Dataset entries
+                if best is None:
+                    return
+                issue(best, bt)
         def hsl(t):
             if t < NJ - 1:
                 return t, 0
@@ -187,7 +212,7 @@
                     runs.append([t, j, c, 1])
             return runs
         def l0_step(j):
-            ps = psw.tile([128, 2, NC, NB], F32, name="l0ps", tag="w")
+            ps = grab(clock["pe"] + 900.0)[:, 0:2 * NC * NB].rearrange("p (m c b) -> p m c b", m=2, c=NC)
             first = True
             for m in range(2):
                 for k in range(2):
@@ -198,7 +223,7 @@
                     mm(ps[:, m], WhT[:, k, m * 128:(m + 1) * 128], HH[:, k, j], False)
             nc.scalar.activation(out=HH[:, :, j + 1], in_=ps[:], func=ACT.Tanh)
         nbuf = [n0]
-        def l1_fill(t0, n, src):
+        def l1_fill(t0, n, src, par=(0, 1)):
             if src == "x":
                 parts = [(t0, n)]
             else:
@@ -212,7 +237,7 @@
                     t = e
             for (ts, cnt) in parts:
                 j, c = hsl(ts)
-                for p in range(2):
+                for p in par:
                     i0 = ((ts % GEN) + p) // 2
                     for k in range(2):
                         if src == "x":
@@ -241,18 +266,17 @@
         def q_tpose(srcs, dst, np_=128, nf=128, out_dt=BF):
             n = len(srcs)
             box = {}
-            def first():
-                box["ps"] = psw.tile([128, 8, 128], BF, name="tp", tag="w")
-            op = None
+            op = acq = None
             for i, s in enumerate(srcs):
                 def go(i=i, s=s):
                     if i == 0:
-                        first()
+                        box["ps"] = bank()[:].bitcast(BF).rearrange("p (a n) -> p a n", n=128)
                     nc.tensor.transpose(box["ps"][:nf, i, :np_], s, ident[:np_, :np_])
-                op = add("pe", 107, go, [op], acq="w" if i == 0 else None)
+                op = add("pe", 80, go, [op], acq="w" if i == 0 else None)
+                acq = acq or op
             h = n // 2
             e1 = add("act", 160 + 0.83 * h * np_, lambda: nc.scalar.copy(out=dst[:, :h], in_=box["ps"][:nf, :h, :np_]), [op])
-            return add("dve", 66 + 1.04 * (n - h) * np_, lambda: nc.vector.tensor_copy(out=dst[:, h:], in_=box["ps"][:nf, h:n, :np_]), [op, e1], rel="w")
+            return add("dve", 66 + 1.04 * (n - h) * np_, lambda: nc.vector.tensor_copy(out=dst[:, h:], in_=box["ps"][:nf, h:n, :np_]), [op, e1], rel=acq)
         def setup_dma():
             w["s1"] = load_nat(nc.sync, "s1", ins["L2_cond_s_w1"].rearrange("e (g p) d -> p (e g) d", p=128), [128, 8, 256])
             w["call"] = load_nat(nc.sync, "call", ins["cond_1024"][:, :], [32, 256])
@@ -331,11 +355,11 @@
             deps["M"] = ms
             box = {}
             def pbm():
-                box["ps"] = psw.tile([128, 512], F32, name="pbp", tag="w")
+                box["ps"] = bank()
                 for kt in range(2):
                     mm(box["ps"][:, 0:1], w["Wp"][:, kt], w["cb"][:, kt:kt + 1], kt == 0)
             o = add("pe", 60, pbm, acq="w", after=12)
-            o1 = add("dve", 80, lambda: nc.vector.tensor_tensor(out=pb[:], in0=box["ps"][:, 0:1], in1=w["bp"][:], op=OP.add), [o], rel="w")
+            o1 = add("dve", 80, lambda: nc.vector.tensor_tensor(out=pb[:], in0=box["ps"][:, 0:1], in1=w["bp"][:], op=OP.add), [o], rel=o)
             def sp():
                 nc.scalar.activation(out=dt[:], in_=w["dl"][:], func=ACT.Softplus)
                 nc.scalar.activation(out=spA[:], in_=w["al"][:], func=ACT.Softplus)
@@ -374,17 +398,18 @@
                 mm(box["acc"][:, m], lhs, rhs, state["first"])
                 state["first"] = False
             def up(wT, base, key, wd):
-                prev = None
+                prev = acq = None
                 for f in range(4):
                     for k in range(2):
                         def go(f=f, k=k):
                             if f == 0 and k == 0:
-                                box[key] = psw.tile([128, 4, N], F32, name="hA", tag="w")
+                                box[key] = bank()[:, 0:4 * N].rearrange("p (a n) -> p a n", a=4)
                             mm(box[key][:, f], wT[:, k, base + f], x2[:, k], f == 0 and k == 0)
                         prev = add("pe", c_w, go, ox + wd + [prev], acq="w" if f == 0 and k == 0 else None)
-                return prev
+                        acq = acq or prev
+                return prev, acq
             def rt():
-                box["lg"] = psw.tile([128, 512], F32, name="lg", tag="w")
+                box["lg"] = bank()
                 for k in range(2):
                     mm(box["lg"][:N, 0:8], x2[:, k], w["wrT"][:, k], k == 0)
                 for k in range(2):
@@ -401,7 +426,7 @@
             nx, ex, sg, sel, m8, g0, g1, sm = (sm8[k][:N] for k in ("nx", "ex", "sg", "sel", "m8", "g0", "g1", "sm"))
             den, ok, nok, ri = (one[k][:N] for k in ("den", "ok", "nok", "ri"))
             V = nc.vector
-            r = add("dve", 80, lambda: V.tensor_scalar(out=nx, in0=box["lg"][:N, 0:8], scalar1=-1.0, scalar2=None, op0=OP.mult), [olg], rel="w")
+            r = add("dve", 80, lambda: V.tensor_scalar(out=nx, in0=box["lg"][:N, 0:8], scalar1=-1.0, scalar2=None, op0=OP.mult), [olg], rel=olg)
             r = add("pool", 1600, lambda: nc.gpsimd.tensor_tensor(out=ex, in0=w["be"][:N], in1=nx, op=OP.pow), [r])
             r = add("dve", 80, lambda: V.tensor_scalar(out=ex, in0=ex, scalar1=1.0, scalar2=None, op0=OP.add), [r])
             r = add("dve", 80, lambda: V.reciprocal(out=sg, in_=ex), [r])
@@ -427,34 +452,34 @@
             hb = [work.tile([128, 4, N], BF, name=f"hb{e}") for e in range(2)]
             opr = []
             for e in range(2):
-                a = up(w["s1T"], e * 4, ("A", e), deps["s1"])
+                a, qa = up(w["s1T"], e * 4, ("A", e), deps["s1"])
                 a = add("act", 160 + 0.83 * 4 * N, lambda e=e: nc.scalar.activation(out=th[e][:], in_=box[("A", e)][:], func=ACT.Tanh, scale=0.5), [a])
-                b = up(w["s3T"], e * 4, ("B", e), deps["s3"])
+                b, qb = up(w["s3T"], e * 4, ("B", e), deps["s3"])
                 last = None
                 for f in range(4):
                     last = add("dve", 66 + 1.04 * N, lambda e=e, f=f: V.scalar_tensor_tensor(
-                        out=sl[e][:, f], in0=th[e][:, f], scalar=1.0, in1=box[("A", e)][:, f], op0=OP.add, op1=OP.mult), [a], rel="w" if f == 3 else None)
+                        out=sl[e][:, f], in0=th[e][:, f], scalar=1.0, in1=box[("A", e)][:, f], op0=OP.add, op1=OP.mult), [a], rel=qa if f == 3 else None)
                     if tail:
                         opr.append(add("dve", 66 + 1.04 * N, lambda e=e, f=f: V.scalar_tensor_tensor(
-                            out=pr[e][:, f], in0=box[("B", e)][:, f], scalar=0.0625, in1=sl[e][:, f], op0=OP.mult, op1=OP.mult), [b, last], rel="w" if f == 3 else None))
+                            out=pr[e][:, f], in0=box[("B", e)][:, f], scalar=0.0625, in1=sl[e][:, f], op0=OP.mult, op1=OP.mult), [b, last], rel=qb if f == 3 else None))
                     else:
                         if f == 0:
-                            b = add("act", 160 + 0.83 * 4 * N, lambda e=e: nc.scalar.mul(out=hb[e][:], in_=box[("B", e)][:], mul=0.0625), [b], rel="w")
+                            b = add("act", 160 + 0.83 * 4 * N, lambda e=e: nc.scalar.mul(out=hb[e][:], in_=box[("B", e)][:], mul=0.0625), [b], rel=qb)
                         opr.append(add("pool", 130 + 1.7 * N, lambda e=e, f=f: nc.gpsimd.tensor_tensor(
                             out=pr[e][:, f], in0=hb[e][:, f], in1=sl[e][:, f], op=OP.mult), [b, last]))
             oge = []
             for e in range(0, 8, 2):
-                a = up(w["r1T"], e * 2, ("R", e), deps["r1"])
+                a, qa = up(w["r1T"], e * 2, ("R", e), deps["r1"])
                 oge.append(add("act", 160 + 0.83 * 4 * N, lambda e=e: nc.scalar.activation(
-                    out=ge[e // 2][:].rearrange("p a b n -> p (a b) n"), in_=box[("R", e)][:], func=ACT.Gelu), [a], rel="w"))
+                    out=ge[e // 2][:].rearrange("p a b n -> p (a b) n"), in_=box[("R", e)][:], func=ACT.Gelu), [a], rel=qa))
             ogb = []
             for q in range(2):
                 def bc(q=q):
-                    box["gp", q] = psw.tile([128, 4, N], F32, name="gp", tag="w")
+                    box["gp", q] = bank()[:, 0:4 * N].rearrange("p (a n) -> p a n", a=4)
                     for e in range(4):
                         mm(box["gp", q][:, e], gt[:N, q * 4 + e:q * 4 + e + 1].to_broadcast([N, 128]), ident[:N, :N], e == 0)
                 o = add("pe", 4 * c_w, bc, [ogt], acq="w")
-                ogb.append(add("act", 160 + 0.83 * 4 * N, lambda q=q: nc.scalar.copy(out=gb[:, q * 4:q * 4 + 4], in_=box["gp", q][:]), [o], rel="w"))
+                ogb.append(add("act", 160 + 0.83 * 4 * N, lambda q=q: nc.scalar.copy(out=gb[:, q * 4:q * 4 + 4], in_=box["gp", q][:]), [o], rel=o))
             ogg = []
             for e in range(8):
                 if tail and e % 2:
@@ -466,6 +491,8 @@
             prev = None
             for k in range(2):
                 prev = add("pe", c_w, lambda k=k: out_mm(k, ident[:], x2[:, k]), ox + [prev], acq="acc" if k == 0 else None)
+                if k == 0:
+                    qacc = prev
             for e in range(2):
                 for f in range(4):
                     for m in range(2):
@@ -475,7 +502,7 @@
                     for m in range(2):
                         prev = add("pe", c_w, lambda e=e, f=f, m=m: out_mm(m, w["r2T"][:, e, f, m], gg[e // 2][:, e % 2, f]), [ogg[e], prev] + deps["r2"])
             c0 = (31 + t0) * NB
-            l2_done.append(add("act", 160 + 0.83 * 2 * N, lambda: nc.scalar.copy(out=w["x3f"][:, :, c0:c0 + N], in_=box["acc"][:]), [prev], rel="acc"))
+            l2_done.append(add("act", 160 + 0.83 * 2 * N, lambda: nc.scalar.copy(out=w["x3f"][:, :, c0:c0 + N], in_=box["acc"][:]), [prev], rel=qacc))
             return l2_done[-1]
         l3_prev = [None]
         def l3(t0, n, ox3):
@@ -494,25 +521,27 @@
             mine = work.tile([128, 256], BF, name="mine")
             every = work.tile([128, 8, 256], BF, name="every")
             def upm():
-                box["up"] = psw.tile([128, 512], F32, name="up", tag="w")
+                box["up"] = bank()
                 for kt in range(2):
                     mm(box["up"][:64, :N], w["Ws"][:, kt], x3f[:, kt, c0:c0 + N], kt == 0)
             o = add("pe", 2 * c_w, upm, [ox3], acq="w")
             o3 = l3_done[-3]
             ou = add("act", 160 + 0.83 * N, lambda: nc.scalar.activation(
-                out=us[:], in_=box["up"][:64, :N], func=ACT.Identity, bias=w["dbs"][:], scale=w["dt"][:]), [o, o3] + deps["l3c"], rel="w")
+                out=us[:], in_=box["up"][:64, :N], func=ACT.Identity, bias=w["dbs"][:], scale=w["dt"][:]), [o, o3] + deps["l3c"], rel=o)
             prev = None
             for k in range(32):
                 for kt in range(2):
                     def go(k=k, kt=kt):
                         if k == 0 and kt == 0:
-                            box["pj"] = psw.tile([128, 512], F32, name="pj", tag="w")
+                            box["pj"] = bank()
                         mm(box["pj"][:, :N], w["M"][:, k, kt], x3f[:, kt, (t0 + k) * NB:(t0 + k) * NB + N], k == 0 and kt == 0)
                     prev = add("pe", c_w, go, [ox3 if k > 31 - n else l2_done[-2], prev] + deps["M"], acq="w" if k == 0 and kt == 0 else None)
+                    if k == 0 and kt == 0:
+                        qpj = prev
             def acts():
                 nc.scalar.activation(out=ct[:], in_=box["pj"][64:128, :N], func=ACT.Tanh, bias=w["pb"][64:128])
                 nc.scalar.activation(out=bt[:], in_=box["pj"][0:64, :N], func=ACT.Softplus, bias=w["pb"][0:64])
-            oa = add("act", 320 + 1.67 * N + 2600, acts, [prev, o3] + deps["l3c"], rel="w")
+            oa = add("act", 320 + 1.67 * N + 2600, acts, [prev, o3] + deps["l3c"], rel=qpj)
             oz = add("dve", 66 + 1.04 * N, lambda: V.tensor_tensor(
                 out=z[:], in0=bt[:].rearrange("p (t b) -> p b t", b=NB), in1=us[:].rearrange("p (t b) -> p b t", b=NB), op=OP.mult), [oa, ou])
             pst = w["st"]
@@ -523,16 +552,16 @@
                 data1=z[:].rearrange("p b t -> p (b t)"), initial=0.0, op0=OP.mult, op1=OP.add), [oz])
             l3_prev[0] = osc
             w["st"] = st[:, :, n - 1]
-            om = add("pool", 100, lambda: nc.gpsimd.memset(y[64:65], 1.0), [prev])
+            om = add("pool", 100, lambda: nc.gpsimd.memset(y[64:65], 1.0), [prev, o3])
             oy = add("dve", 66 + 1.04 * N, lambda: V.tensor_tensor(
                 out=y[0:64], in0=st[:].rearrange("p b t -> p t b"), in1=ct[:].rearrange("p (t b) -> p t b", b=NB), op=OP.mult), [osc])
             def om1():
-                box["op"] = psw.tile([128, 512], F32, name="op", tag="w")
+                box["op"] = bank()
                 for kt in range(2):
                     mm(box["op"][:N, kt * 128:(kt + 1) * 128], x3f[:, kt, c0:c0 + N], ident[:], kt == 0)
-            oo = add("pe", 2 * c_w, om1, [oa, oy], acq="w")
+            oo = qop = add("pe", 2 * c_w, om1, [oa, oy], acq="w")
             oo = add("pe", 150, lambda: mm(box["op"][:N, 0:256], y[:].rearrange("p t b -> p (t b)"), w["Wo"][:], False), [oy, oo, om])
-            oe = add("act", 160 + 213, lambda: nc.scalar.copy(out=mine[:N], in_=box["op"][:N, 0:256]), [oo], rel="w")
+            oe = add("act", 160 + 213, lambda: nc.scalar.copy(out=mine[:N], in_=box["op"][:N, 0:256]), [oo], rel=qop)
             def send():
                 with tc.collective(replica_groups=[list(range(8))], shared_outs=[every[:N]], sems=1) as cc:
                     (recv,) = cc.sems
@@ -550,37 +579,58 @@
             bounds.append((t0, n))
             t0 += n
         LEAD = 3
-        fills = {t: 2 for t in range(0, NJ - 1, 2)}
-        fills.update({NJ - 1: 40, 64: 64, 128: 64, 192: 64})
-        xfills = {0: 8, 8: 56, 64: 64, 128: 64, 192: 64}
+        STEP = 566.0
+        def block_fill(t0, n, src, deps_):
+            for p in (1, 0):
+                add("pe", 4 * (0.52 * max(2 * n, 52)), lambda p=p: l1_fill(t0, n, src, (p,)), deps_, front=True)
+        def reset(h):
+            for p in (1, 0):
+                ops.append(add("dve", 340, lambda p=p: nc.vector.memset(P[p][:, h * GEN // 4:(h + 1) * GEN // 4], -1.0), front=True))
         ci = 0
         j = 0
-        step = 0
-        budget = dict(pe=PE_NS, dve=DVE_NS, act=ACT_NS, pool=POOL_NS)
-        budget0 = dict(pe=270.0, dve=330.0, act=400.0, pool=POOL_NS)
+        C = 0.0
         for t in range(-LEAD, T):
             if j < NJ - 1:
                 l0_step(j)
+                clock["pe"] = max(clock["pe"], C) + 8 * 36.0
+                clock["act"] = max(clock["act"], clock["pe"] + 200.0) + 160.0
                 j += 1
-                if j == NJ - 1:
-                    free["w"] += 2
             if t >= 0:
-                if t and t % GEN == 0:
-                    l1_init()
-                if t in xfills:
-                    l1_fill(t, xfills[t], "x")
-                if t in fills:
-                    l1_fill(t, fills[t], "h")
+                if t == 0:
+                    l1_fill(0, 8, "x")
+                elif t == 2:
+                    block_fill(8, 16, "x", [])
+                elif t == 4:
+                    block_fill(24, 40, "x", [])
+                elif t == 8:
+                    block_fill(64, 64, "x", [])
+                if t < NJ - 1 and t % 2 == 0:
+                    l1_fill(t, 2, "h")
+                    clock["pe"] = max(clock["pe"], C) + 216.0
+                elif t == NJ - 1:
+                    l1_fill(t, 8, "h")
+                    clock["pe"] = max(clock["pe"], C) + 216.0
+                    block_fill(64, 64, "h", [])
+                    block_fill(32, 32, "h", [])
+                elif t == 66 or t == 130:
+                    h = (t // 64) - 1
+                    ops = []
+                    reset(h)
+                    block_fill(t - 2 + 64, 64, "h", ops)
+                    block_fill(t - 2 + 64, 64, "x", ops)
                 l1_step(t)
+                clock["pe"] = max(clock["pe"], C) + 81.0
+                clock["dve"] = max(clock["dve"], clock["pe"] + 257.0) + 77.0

_What you are asked to do_. Take the lines above from the one containing "kt:kt + 1], kt == 0)" to the one containing "prev = acq = None" and retype them exactly, both ends included, with nothing added.

_Response box_.
                     mm(box["ps"][:, 0:1], w["Wp"][:, kt], w["cb"][:, kt:kt + 1], kt == 0)
             o = add("pe", 60, pbm, acq="w", after=12)
-            o1 = add("dve", 80, lambda: nc.vector.tensor_tensor(out=pb[:], in0=box["ps"][:, 0:1], in1=w["bp"][:], op=OP.add), [o], rel="w")
+            o1 = add("dve", 80, lambda: nc.vector.tensor_tensor(out=pb[:], in0=box["ps"][:, 0:1], in1=w["bp"][:], op=OP.add), [o], rel=o)
             def sp():
                 nc.scalar.activation(out=dt[:], in_=w["dl"][:], func=ACT.Softplus)
                 nc.scalar.activation(out=spA[:], in_=w["al"][:], func=ACT.Softplus)
@@ -374,17 +398,18 @@
                 mm(box["acc"][:, m], lhs, rhs, state["first"])
                 state["first"] = False
             def up(wT, base, key, wd):
-                prev = None
+                prev = acq = None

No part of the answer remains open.